Bezafibrate enhances proliferation and differentiation of osteoblastic MC3T3-E1 cells via AMPK and eNOS activation.

AIM

To investigate the effects of bezafibrate on the proliferation and differentiation of osteoblastic MC3T3-E1 cells, and to determine the signaling pathway underlying the effects.

METHODS

MC3T3-E1 cells, a mouse osteoblastic cell line, were used. Cell viability and proliferation were examined using MTT assay and colorimetric BrdU incorporation assay, respectively. NO production was evaluated using the Griess reagent.
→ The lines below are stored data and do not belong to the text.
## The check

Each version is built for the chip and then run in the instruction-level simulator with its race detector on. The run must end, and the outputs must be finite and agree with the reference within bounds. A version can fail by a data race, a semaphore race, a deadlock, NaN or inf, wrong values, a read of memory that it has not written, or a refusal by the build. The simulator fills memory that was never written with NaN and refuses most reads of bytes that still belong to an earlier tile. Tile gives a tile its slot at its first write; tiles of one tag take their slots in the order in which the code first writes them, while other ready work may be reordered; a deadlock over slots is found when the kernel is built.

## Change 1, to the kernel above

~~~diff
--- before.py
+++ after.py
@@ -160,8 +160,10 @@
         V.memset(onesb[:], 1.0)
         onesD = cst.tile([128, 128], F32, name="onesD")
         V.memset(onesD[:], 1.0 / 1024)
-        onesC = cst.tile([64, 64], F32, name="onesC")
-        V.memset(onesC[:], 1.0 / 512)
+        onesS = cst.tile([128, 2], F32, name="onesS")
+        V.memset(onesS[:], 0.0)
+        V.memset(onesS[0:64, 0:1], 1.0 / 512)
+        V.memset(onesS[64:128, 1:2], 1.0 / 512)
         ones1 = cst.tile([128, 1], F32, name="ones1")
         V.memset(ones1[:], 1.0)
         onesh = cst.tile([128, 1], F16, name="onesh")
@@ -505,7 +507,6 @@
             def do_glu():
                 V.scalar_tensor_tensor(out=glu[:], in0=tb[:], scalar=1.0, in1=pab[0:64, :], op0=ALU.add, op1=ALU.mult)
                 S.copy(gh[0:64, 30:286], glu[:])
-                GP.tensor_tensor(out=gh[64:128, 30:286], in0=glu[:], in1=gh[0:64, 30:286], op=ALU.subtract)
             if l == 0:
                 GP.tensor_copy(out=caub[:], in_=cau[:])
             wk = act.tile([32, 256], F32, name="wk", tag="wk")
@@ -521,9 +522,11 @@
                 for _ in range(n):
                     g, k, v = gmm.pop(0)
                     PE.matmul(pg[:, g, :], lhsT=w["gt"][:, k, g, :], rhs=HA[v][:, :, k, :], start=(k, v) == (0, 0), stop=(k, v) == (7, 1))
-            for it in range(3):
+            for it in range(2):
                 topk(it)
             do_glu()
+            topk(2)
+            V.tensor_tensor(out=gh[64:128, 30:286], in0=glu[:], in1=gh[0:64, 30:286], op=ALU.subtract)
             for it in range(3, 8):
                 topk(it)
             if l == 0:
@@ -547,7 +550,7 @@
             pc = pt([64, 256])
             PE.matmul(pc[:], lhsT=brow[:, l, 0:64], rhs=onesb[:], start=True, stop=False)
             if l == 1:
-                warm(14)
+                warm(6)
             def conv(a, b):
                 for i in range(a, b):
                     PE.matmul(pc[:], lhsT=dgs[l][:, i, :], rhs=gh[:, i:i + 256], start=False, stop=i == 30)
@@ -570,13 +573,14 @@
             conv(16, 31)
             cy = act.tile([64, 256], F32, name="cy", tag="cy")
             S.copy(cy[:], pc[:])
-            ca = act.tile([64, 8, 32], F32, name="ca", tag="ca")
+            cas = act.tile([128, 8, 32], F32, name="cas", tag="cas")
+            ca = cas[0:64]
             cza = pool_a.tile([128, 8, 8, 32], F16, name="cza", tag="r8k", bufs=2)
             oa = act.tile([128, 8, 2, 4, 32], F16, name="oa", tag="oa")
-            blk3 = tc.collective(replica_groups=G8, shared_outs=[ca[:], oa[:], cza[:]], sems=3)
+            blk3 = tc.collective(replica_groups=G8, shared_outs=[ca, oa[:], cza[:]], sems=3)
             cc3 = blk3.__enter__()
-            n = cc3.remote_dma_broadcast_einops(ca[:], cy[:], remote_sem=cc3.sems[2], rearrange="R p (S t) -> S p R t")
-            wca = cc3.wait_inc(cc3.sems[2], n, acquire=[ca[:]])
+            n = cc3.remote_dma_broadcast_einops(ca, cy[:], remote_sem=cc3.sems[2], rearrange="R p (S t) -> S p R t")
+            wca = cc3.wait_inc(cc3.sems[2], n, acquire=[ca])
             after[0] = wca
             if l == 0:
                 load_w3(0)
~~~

The mRNA expression of ALP, collagen I, osteocalcin, BMP-2, and Runx-2 was measured using real-time PCR. Western blot analysis was used to detect the expression of AMPK and eNOS proteins.

RESULTS

Bezafibrate increased the viability and proliferation of MC3T3-E1 cells in a dose- and time-dependent manner. Bezafibrate (100 μmol/L) significantly enhanced osteoblastic mineralization and expression of the differentiation markers ALP, collagen I and osteocalcin. Bezafibrate (100 μmol/L) increased phosphorylation of AMPK and eNOS, which led to an increase of NO production by 4.08-fold, and upregulating BMP-2 and Runx-2 mRNA expression. These effects could be blocked by AMPK inhibitor compound C (5 μmol/L), or the PPARβ inhibitor GSK0660 (0.5 μmol/L), but not by the PPARα inhibitor MK886 (10 μmol/L). Furthermore, GSK0660, compound C, or N(G)-nitro-L-arginine methyl ester hydrochloride (L-NAME, 1 mmol/L) could reverse the stimulatory effects of bezafibrate (100 μmol/L) on osteoblast proliferation and differentiation, whereas MK886 only inhibited bezafibrate-induced osteoblast proliferation.

CONCLUSION

Bezafibrate stimulates proliferation and differentiation of MC3T3-E1 cells, mainly via a PPARβ-dependent mechanism. The drug might be beneficial for osteoporosis by promoting bone formation.